The newly proposed framework, called ProMoE, introduces a two-step router design that explicitly guides token-expert assignments, enabling more coherent expert specialization. Traditional MoE routers often rely on statistical token separation, which works well for semantically rich linguistic tokens but poorly for redundant visual tokens in image synthesis tasks. ProMoE mitigates this by partitioning image tokens into conditional and unconditional groups based on their functional roles. The conditional tokens then undergo a prototypical routing step, where learnable semantic prototypes in latent space align tokens to appropriate experts based on content similarity. This approach allows the system to form semantically meaningful clusters, ensuring experts are specialized in distinct visual or functional features.

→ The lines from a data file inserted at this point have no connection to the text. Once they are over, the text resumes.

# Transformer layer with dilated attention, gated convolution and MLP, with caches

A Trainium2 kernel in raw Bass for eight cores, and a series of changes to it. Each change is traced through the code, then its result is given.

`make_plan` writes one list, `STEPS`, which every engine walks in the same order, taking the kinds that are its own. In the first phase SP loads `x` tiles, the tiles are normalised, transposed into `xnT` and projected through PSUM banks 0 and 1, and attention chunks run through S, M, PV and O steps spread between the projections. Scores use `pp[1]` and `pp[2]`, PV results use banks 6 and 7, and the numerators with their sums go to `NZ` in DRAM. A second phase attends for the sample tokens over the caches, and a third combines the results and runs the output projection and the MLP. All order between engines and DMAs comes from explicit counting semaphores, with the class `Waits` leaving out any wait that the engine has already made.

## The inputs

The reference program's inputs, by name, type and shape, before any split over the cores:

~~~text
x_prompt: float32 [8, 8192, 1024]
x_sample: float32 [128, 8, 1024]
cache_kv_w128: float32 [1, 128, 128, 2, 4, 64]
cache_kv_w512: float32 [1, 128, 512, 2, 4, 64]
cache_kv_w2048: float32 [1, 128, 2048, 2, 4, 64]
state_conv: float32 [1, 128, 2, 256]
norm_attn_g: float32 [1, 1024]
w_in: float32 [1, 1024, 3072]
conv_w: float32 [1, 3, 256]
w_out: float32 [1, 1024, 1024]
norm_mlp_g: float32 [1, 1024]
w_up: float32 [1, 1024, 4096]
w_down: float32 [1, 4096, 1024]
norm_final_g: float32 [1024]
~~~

In addition, the authors propose a novel routing contrastive loss that reinforces intra-expert coherence and inter-expert diversity. By applying a contrastive objective within the routing mechanism, ProMoE ensures that each expert’s activations are consistent while discouraging overlap among experts’ domains. The results are significant: across ImageNet benchmarks and under both Rectified Flow and DDPM training objectives, ProMoE consistently outperforms existing methods for diffusion-based image generation. These findings highlight the importance of explicit routing design and semantic guidance in scaling visual transformers, offering a new direction for efficient, large-scale generative modeling in computer vision.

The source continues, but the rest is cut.